A cool microclimate in the shadow of the Blue Ridge Mountains has allowed farmer James Light to grow broccoli in quantity enough to supply a small chain of supermarkets.

Along most of the East Coast, however, the broccoli piled up in produce crispers has traveled thousands of miles from the West Coast in refrigerated trucks, typically at a cost of $6,000 a tractor load.

A team of researchers and agricultural agents hopes to take a bite out of the West Coast's $1 billion broccoli monopoly with new strains of the vegetable designed to withstand the East Coast's heat and humidity. They've received a $3.2 million grant from the U.S. Department of Agriculture and $1.7 million in matching private contributions to create a broccoli corridor running from northern Florida to Maine.

Their work has been driven by the rising cost of fuel to ship crates of broccoli from California fields to East Coast grocery coolers, the "eat local" movement and concerns about creating a sustainable, diversified food network.

U.S. consumption of broccoli has nearly doubled in the past 25 years, with Americans now eating 8.5 pounds annually of the vegetable celebrated for its high levels of vitamin C, fiber and antioxidants. Nearly all of that comes from California, according to the U.S. Department of Agriculture.

"And they do an excellent job," said Thomas Bjorkman, one of the lead researchers and associate professor of horticulture at Cornell University. "But with the demand for locally grown and rising transportation costs, that really creates an opportunity for Eastern production."

East Coast proponents aim to capture a $100 million share of the broccoli market in five to 10 years.

"We're not attempting to put California out of business. We just want a piece of the action," said J. Powell Smith, a South Carolina extension agent who is lining up growers in his state. South Carolina farmers currently devote about 1,000 acres to broccoli.

But Smith said it won't be easy to compete with established, proven growers in California, as well as Arizona.

In order to do so, we want to produce a product that is equal in quality if not superior," he said.

Broccoli suffers under constant hot temperatures and humidity common to the Southeast, developing "cateye" -- a polka-dot pattern of discolored buds. Stores reject batches of broccoli that aren't properly shaped or a deeply colored green, and they want a reliable supply system.

"If you cannot deliver year-round, you're going to be a bit player," Bjorkman said. "It's really going to take improved varieties to stretch the season."

The West Coast dominates because it has the cooler nighttime temperatures and climates broccoli needs and vast areas of farmland to keep the vegetable growing all year.

"A long stretch of California, from the north-central valley to the desert has been able to produce broccoli year-round by shifting production north and south," said Mark H. Farnham, a broccoli breeder in South Carolina. "We believe it can be done up and down the East Coast."

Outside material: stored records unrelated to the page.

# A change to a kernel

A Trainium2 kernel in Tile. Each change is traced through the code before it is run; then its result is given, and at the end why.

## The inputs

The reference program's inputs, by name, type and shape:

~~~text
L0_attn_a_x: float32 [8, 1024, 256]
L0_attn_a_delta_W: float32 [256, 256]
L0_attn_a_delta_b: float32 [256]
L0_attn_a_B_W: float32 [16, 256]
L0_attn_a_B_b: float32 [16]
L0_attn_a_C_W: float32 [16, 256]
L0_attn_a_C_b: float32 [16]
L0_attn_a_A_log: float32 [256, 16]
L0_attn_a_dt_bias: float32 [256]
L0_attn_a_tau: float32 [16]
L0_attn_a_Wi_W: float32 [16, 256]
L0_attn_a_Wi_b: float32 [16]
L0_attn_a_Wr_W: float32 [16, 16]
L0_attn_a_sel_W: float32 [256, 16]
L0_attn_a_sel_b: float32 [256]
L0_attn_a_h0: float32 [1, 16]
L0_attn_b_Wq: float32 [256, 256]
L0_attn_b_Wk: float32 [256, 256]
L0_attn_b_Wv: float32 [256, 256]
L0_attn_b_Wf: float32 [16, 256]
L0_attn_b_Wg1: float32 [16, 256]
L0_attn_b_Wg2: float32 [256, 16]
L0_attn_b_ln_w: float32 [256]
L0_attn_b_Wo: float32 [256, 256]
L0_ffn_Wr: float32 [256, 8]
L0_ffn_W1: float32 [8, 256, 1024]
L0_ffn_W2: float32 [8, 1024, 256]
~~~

Miguel Gomez, an assistant professor of applied economics and management at Cornell University, has been helping put together an East Coast network of farmers and retailers. Along with saving money, Gomez said creating second major production center for broccoli provides a hedge against threats such as drought, disease and bioterrorism.

"When you look at a food system that depends on a single area, that is extremely risky," he said. "It's good to diversify."

It also saves money. Shipping 10 tons of broccoli from Salinas, Calif., for instance, runs about $6,000 and adds 20 cents to 25 cents per pound to the vegetable's cost, Bjorkman said.

The Western Growers Association, which represents growers in California and Arizona, declined an Associated Press request to comment on the East Coast initiative.

While researchers expect the East Coast network to include areas where broccoli is already grown on a small scale, they also hope to grow new varieties in places broccoli hasn't been planted before. They've been recruiting farmers to test the new varieties at the same time they're trying to convince current growers to increase their acres and developing regional distribution hubs.

They're working with farmers like Light and retailers like Kevin Semones, manager of the Southwest Virginia Farmers Market in Hillsville, where Light sells his vegetables.